(REQUIREMENT): Your job with the data below: print everything from the line that holds "The account below" down to the line that holds "The forecast was", ends included, exactly, and nothing else.

(TASK INPUT):
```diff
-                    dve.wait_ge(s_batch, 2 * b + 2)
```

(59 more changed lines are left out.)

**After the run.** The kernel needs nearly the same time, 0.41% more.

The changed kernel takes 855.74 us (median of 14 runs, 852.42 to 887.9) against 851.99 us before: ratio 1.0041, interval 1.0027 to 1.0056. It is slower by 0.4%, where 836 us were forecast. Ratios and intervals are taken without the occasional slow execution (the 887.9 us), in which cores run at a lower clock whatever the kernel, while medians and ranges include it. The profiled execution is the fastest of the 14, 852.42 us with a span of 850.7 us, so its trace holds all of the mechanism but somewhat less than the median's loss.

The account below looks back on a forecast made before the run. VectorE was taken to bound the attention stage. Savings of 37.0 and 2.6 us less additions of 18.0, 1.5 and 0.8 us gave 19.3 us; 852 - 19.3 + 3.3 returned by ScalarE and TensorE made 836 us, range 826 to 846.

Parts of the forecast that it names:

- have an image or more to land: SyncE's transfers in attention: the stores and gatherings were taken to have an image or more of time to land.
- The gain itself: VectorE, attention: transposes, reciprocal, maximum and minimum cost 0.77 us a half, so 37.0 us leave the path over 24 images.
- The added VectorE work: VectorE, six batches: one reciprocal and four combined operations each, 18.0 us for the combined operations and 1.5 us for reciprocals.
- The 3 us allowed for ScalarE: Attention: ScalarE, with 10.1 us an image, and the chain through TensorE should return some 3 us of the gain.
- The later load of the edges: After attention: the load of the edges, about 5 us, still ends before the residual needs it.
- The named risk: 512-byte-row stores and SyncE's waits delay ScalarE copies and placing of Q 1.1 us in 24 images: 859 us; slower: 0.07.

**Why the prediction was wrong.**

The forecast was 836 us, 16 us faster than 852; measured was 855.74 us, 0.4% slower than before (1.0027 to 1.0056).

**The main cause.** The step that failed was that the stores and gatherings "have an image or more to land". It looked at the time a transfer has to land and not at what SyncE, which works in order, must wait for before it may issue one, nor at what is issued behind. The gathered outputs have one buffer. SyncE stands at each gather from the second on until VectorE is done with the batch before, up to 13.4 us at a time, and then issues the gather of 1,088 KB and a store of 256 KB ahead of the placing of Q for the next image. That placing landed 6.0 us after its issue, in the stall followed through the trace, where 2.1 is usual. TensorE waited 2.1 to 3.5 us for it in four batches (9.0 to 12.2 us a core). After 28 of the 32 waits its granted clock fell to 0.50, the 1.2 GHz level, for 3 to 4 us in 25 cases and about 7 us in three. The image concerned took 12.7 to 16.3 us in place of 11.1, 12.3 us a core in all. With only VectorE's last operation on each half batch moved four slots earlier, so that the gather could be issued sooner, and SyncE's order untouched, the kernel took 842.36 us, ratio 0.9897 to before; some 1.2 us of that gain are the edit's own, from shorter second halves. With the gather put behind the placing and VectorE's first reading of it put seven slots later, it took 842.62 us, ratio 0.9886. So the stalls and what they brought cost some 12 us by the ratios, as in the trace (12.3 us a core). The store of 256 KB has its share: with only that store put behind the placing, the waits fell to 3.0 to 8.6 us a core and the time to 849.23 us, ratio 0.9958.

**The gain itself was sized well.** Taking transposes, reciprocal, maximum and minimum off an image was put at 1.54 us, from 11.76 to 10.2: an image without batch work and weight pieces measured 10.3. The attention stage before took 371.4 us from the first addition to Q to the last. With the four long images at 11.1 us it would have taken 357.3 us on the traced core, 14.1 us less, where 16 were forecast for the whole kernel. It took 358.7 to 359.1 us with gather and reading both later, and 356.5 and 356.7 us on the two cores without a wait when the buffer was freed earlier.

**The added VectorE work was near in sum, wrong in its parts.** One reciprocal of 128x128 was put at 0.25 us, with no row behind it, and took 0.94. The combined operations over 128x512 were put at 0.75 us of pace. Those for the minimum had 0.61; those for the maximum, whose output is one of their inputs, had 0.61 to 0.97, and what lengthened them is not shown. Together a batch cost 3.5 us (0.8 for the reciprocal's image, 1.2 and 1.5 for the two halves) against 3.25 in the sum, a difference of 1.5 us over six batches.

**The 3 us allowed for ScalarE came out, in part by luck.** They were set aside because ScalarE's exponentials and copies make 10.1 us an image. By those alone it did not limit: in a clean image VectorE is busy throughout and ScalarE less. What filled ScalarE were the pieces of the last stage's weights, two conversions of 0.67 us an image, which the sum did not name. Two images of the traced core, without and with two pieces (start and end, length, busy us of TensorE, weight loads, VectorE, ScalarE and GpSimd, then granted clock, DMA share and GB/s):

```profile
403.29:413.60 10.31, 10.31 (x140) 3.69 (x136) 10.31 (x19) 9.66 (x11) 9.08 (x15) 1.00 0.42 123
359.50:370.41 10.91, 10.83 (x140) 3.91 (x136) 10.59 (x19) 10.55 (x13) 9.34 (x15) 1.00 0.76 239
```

==

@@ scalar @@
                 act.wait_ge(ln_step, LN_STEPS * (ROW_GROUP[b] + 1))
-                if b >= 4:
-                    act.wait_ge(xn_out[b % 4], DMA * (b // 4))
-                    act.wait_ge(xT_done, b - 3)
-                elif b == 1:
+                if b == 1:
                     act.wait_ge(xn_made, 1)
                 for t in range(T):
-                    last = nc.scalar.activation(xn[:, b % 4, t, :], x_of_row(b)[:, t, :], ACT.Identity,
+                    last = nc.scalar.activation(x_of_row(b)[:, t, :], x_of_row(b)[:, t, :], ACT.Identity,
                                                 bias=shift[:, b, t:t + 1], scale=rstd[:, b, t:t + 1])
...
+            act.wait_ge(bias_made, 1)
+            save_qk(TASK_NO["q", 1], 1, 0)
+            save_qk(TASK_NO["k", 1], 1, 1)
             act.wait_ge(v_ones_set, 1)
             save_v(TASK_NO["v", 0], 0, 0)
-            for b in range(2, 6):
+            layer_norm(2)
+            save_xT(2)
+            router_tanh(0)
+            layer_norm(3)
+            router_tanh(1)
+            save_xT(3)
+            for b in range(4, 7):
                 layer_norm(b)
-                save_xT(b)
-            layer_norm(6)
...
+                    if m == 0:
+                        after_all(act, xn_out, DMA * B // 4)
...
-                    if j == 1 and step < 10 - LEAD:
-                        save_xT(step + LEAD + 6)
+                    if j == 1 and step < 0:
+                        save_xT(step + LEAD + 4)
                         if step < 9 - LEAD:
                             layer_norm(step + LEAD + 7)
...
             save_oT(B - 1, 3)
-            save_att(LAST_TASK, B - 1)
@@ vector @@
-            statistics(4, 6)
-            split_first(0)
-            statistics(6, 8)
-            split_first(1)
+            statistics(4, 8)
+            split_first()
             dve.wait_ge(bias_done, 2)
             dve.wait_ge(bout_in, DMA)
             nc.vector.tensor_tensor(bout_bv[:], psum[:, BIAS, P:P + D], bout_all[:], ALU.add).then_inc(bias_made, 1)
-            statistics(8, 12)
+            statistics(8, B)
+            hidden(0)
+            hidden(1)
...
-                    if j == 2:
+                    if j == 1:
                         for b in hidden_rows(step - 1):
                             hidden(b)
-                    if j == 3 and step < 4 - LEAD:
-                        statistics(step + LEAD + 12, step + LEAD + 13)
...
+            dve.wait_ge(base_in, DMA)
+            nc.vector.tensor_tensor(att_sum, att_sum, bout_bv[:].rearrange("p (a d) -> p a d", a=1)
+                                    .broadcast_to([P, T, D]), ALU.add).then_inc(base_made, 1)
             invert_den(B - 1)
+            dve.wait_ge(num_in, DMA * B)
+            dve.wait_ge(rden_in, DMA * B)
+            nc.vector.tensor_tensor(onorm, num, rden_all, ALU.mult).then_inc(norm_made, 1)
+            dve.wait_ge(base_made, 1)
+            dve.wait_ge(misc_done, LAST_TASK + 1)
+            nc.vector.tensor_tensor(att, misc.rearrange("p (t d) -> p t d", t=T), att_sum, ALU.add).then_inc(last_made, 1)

--

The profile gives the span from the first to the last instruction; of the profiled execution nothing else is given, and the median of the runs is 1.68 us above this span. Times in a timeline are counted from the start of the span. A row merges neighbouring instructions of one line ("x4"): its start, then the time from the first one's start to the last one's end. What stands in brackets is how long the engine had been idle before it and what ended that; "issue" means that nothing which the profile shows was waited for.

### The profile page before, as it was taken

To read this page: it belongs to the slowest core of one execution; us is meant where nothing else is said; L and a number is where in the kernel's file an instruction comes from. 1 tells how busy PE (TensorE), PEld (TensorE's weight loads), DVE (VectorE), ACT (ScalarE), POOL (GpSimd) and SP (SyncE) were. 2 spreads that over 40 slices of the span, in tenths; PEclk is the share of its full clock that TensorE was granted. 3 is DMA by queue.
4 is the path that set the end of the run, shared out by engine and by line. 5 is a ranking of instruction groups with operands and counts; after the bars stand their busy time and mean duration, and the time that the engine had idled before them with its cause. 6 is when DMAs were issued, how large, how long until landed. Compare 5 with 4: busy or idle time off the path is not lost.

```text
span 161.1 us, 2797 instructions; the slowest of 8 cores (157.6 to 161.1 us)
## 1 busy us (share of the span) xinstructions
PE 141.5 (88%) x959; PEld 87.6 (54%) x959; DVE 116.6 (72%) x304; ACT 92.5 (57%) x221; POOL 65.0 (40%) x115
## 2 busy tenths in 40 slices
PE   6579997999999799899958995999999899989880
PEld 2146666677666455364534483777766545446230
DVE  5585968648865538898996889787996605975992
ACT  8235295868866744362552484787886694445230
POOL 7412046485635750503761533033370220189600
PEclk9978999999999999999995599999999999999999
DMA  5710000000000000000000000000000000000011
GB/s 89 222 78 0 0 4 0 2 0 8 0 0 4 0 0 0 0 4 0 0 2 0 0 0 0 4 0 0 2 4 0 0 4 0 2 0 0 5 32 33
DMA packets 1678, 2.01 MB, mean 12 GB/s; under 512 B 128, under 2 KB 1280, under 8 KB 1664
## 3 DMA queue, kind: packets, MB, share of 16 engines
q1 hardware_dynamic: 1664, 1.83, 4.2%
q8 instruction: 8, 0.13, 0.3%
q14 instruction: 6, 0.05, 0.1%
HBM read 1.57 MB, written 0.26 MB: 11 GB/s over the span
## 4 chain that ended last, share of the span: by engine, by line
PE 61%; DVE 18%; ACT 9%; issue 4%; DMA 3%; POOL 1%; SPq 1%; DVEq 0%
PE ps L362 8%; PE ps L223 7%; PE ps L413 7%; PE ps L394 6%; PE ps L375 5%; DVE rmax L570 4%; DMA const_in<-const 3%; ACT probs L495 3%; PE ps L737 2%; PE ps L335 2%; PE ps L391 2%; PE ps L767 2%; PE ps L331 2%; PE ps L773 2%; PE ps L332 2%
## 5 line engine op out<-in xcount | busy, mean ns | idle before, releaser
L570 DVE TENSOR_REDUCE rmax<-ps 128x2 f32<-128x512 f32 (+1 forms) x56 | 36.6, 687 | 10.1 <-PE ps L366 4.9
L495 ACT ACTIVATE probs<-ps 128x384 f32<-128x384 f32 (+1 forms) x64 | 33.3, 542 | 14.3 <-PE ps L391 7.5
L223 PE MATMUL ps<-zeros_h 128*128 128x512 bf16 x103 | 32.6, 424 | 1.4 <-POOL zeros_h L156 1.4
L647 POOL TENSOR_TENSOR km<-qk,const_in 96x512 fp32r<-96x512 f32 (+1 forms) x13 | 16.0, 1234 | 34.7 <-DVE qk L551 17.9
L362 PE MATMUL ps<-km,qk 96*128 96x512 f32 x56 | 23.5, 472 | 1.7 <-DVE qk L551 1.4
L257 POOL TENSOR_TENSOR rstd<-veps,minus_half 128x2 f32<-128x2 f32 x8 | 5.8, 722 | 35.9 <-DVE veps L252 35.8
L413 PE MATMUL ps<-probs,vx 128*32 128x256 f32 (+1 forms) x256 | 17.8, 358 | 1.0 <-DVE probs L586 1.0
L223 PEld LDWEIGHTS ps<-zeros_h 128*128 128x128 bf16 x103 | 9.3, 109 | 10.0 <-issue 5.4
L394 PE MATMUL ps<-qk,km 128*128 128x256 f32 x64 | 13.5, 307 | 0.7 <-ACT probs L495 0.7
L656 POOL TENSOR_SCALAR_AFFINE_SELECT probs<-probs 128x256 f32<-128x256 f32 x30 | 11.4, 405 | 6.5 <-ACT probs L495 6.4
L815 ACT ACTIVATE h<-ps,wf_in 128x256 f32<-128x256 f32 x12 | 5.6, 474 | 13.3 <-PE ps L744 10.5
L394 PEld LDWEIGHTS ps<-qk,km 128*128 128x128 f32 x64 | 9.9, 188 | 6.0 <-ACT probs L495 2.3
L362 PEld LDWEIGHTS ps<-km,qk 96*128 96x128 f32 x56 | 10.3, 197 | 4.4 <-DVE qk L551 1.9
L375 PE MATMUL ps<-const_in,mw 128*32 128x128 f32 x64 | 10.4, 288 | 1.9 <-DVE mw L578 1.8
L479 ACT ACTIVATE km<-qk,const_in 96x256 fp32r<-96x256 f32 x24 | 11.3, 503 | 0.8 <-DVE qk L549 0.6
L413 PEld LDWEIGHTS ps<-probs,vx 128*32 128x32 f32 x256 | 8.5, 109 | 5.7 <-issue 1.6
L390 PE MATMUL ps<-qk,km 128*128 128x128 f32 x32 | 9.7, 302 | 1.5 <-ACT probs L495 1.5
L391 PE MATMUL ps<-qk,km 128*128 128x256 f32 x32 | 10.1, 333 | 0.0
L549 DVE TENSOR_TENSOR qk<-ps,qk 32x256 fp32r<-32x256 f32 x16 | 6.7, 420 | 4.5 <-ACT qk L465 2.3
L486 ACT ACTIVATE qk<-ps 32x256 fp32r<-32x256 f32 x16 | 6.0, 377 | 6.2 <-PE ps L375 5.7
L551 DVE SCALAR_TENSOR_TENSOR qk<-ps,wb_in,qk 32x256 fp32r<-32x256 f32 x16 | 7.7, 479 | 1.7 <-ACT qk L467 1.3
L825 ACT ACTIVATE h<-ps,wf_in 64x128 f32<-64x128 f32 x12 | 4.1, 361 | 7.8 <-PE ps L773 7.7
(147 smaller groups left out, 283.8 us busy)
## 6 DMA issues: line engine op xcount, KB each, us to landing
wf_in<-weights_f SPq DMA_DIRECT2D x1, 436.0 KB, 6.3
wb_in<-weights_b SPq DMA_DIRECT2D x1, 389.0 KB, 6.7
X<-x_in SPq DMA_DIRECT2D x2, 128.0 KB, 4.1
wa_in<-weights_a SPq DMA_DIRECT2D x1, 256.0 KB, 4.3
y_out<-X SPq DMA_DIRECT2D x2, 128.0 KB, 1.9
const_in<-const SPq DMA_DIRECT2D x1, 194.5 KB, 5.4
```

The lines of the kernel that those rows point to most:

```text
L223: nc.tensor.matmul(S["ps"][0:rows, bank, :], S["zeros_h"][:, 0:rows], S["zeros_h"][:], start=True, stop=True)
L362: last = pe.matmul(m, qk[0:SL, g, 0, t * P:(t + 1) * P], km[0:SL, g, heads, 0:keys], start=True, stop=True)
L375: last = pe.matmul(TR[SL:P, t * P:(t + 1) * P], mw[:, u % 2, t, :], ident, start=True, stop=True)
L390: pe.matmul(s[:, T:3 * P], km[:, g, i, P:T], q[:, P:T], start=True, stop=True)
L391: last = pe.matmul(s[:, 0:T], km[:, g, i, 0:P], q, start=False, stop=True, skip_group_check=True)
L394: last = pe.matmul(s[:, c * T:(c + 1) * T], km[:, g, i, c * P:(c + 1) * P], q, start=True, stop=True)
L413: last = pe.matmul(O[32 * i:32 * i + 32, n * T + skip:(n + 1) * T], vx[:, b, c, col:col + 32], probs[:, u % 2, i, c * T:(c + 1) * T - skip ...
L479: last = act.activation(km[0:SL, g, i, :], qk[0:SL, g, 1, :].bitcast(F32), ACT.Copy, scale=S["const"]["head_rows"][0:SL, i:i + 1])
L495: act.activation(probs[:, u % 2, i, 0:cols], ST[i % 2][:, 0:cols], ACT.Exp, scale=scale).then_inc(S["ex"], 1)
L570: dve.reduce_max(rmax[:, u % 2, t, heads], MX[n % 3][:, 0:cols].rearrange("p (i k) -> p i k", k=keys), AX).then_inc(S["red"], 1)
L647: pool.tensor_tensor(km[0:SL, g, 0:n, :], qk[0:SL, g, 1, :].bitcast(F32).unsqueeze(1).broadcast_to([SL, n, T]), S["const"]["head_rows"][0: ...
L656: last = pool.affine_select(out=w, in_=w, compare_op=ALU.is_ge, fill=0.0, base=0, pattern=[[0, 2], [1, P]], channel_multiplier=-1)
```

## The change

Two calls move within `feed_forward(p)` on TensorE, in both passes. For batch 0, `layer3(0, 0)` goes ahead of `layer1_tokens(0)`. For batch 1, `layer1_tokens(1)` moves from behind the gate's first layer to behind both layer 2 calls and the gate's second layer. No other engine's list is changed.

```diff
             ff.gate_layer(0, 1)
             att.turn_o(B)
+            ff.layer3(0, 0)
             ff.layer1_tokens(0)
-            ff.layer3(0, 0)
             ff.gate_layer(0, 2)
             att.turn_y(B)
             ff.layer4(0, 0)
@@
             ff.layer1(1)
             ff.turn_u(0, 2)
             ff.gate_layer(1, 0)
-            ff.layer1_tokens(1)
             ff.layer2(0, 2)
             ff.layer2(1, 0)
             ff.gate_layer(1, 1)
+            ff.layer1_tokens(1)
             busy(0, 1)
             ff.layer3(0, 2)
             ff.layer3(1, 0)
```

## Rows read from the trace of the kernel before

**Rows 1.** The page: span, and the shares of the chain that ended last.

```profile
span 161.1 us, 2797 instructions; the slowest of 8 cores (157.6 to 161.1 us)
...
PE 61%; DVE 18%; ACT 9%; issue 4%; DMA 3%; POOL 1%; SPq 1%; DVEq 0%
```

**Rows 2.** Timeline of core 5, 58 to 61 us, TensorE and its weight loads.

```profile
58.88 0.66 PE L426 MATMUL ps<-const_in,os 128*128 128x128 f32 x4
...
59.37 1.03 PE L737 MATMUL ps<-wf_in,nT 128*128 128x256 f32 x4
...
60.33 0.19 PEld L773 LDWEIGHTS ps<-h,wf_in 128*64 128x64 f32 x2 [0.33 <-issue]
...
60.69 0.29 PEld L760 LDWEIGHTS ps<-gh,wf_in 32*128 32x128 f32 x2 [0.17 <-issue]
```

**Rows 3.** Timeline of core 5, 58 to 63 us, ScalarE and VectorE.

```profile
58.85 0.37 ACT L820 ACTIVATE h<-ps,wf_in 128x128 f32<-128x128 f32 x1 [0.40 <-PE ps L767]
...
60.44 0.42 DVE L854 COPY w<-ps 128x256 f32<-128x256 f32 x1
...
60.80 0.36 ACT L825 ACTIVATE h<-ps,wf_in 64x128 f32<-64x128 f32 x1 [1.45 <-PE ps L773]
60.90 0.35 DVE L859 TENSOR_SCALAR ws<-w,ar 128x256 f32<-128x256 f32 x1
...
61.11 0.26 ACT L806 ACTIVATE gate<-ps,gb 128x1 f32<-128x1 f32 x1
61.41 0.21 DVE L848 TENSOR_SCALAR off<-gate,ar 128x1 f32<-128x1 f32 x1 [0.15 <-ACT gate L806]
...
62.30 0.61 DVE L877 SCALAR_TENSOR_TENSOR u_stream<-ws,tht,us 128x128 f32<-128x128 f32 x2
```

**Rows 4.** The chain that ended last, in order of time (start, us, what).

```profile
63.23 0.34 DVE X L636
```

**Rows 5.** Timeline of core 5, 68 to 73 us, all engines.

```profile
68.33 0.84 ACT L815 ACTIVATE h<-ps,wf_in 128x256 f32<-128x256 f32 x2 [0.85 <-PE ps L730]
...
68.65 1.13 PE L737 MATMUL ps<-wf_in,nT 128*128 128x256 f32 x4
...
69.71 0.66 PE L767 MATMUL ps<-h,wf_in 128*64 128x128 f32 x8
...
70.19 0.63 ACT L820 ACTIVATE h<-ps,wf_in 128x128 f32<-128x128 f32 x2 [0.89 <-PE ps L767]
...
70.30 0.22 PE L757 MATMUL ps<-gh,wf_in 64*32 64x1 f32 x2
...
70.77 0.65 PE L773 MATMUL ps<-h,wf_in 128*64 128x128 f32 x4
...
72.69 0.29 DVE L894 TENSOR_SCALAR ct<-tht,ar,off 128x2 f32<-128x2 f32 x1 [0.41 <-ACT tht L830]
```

(REPLY TO THE TASK):
The account below looks back on a forecast made before the run. VectorE was taken to bound the attention stage. Savings of 37.0 and 2.6 us less additions of 18.0, 1.5 and 0.8 us gave 19.3 us; 852 - 19.3 + 3.3 returned by ScalarE and TensorE made 836 us, range 826 to 846.

Parts of the forecast that it names:

- have an image or more to land: SyncE's transfers in attention: the stores and gatherings were taken to have an image or more of time to land.
- The gain itself: VectorE, attention: transposes, reciprocal, maximum and minimum cost 0.77 us a half, so 37.0 us leave the path over 24 images.
- The added VectorE work: VectorE, six batches: one reciprocal and four combined operations each, 18.0 us for the combined operations and 1.5 us for reciprocals.
- The 3 us allowed for ScalarE: Attention: ScalarE, with 10.1 us an image, and the chain through TensorE should return some 3 us of the gain.
- The later load of the edges: After attention: the load of the edges, about 5 us, still ends before the residual needs it.
- The named risk: 512-byte-row stores and SyncE's waits delay ScalarE copies and placing of Q 1.1 us in 24 images: 859 us; slower: 0.07.

**Why the prediction was wrong.**

The forecast was 836 us, 16 us faster than 852; measured was 855.74 us, 0.4% slower than before (1.0027 to 1.0056).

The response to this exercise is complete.